Gene Expression and Profiling of Human Islet Cell Subtypes

The endocrine pancreas contains multiple cell types co-localized into clusters called the islets of Langerhans. The predominant cell types include alpha and beta cells, which produce glucagon and insulin, respectively. The regulated release of these hormones maintains whole body glucose homeostasis, essential to prevent complications from diabetes (e.g. blindness, kidney failure, and cardiovascular disease). In type 1 diabetes, an autoimmune reaction destroys the beta cells and patients must monitor their blood sugar levels and inject insulin in order to maintain euglycemia. In type 2 diabetes, the beta cells fail to produce sufficient insulin to overcome the individual’s decreased insulin sensitivity.
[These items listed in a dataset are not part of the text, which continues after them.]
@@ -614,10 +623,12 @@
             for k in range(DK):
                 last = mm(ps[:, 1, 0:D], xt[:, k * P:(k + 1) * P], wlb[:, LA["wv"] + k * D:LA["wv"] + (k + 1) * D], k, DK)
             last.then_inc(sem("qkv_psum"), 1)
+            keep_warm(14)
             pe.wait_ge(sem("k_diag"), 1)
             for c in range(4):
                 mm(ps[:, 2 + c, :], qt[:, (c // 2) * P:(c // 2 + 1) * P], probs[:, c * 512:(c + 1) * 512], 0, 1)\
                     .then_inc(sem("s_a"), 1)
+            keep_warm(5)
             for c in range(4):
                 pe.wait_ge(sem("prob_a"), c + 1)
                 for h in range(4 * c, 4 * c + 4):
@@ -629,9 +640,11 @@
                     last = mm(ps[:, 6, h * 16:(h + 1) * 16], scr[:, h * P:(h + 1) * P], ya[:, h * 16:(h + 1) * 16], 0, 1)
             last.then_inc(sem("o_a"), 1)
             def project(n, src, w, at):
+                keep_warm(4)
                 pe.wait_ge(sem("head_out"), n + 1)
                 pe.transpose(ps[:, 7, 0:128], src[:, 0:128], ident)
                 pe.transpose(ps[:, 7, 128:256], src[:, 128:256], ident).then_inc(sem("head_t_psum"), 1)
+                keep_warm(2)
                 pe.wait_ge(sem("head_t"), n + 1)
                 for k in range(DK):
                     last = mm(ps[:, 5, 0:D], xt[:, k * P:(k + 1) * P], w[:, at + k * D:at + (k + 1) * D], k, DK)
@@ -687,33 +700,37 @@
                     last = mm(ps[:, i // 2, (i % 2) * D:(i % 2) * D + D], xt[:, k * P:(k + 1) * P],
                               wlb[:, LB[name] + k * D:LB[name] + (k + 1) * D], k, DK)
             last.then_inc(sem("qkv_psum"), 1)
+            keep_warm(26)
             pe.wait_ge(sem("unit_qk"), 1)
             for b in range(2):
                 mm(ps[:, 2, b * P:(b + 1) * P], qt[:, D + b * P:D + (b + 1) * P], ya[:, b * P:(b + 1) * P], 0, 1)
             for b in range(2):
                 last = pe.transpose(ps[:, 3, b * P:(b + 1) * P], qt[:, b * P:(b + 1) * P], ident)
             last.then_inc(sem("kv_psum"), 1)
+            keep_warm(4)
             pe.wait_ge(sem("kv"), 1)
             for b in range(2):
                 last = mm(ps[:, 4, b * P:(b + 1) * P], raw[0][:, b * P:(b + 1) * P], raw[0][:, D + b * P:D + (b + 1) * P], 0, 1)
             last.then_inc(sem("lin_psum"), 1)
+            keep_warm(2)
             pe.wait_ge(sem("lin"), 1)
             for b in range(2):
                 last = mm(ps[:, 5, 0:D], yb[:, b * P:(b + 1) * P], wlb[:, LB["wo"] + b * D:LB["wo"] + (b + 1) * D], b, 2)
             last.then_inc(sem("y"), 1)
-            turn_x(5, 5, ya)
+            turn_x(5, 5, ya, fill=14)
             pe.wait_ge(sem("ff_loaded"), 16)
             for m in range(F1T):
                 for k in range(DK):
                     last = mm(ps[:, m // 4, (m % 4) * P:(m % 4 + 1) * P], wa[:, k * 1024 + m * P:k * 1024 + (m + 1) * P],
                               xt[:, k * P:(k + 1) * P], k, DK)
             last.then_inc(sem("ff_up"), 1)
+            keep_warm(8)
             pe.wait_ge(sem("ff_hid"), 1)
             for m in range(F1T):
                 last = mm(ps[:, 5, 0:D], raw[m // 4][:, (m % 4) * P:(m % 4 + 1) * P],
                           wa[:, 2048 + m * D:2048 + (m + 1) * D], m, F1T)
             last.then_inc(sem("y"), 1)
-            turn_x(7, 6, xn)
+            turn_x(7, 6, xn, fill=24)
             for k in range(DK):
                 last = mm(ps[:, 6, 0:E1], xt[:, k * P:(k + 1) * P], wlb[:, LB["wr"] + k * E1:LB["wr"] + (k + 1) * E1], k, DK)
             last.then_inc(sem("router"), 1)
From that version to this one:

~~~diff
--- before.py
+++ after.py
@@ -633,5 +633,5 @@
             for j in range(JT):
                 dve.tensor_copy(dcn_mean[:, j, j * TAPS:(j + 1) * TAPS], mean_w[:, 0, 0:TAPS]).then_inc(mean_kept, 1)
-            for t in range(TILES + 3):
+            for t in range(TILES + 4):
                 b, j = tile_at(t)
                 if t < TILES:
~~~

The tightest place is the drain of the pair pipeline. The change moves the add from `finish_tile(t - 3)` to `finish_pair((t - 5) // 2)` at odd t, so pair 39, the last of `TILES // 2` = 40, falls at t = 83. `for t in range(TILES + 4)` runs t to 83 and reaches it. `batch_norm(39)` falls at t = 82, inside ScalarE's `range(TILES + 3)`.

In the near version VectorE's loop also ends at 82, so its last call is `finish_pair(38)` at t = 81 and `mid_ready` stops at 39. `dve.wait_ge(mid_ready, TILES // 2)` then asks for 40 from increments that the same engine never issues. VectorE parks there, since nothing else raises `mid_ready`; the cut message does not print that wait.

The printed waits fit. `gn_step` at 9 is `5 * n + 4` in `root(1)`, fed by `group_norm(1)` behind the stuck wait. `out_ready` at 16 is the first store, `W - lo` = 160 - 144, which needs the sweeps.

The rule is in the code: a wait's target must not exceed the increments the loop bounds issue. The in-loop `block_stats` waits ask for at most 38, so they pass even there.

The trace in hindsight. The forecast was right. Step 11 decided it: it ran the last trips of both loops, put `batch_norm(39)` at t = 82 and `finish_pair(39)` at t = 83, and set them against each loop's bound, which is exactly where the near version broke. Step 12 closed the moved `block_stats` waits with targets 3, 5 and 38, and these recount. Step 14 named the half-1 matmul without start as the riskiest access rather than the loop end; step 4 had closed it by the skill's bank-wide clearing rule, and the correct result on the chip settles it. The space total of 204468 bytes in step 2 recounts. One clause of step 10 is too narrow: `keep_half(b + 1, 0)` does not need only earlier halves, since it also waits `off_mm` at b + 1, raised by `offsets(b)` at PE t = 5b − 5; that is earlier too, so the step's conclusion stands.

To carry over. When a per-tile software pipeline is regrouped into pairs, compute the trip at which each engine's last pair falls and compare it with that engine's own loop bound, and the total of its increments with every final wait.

Most studies to date have focused on whole islets, which are very heterogeneous. Recent focus has shifted to studying the individual islet cell subsets (i.e. alpha, beta, delta, PP, and other cell types). Unlike immunological cells, surface molecule reagents do not yet exist to specifically distinguish beta from alpha cells. We have successfully isolated pure populations of insulin producing beta cells and glucagon producing alpha cells by using intracellular hormone staining and fluorescence activated cell sorting. We present data that describe the ratio of beta cells to alpha cells across gender, age, and BMI. Further, we have characterized the miRNA profiles of alpha and beta cells and have begun to investigate the unique gene expression patterns of the two cell types. By developing the ability to profile multiple characteristics of alpha and beta cells, we hope to determine how gene, miRNA, and protein profiles change under environmental conditions that lead to beta cell failure, and others that may promote beta cell health or stimulate beta cell growth and proliferation.